Since it’s right near my favorite watering hole, I found myself coming home from dinner each night and being constantly dragged in for a drink by my friends. There have been three holidays in Thailand in the last two weeks, so a lot of people have been taking time off, and the bar’s been bursting with people each night. Last night’s going-away party only added to the madness. One drink easily turns into three or four, which usually lands me back in my bed around 4am. Luckily, I’m location independent now and make my own hours.
Taiwan lacked a lot of things I like about places in Asia: a good nightlife, pirated movies, good, cheap street food, and lots of tropical islands to visit. I’ve gone through about 10 movies this week alone. I’ve been eating Thai street food every chance I get. I’ve really missed it—especially the pork noodle soup. I’ve been visiting my favorite restaurants and catching up with old friends.
Being back in Bangkok has made me realize how much I love it and how I’ll never be able to fully leave. From the second I stepped off the plane, I felt as though I was home. The craziness, the smells, the crowds, the traffic, the pollution, the elephants on the street, the street food—it was all so comforting and exciting. I was discussing this with my friends last night. Bangkok has a hold on you. You can never fully leave. You can escape for short periods of time, but you’ll always be back. There’s something addictive about this city.
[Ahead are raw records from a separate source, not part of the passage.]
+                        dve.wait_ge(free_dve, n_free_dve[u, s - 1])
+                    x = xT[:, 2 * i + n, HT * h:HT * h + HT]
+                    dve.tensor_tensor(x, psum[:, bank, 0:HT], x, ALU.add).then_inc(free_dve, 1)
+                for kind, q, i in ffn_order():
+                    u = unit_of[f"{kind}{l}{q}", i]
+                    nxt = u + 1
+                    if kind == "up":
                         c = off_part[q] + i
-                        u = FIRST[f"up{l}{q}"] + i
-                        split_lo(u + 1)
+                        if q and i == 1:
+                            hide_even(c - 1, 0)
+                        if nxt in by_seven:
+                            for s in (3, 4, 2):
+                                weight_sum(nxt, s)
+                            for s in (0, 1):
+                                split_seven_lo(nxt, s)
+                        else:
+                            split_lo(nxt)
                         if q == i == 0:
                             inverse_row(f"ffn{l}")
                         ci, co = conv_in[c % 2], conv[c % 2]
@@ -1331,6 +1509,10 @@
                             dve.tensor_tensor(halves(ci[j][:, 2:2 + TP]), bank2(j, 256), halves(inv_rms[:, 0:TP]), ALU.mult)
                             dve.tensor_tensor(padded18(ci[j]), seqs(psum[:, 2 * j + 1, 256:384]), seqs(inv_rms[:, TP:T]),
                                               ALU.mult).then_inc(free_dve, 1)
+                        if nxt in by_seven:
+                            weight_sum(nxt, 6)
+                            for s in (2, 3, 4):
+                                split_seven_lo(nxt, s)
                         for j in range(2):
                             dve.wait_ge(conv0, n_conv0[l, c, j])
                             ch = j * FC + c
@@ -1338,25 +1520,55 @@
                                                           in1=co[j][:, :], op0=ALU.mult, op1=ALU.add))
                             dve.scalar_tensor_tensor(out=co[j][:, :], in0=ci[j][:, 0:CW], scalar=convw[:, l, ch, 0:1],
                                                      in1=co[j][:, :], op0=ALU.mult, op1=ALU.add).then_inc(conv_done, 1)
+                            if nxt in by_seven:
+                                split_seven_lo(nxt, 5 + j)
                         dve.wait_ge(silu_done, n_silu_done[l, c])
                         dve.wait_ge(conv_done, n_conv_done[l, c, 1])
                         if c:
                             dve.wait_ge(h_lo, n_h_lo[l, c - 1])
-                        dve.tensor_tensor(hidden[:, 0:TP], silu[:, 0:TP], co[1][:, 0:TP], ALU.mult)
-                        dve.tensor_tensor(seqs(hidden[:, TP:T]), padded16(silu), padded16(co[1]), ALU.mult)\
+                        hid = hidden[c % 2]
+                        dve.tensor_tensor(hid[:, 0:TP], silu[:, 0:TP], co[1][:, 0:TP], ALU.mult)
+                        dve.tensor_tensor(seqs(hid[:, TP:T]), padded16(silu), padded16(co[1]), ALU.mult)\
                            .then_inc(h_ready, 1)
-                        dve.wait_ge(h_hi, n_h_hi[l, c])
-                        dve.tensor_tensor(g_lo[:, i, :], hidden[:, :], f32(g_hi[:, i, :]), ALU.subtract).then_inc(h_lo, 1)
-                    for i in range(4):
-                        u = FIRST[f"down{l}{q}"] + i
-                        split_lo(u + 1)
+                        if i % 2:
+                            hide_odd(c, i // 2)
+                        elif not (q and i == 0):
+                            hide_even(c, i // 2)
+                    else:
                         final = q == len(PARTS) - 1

Maybe it’s the pollution in the air, but whatever it is, you can’t leave. My friend Natalie left a year ago and has been back about seven times since. My friends tell me now they will no longer come to my going-away parties because I always come back every few months.
Lots of cities you live in and love and return to visit, but I feel that with Bangkok, people return more often. I actually feel that way about Thailand in general. Everyone I meet who’s been here can’t wait to come back, and they usually do. This city just grabs you and sucks you in.
Bangkok is a vortex and if you stay here long enough, you can get sucked in and never leave. Everyone I know who’s been here longer than two or three years says they’ll never leave. They just can’t cope with living anywhere else. The craziness of the city is unique, and once you’re used to it, nowhere else compares.
In January, I closed the chapter on living in Bangkok long term. More than a few months here, and I feel lost and too sucked into that vortex. But being back here feels like coming home and like taking a hit of some powerful stuff. And like any good addict, I can’t be away from my drug too long. Anything longer than a few months, and I go through serious withdrawal.
Coming back here, though usually bad for my liver, recharges my batteries. And with this visit, I realized that no matter how far I go, no matter where I go, no matter how much I try to escape, Bangkok will always have a hold on me. And I’ll return to it to get my fix.
Some people live in cities and move on and never return. Not me. I’ll never be free of this city.
And I never want to be.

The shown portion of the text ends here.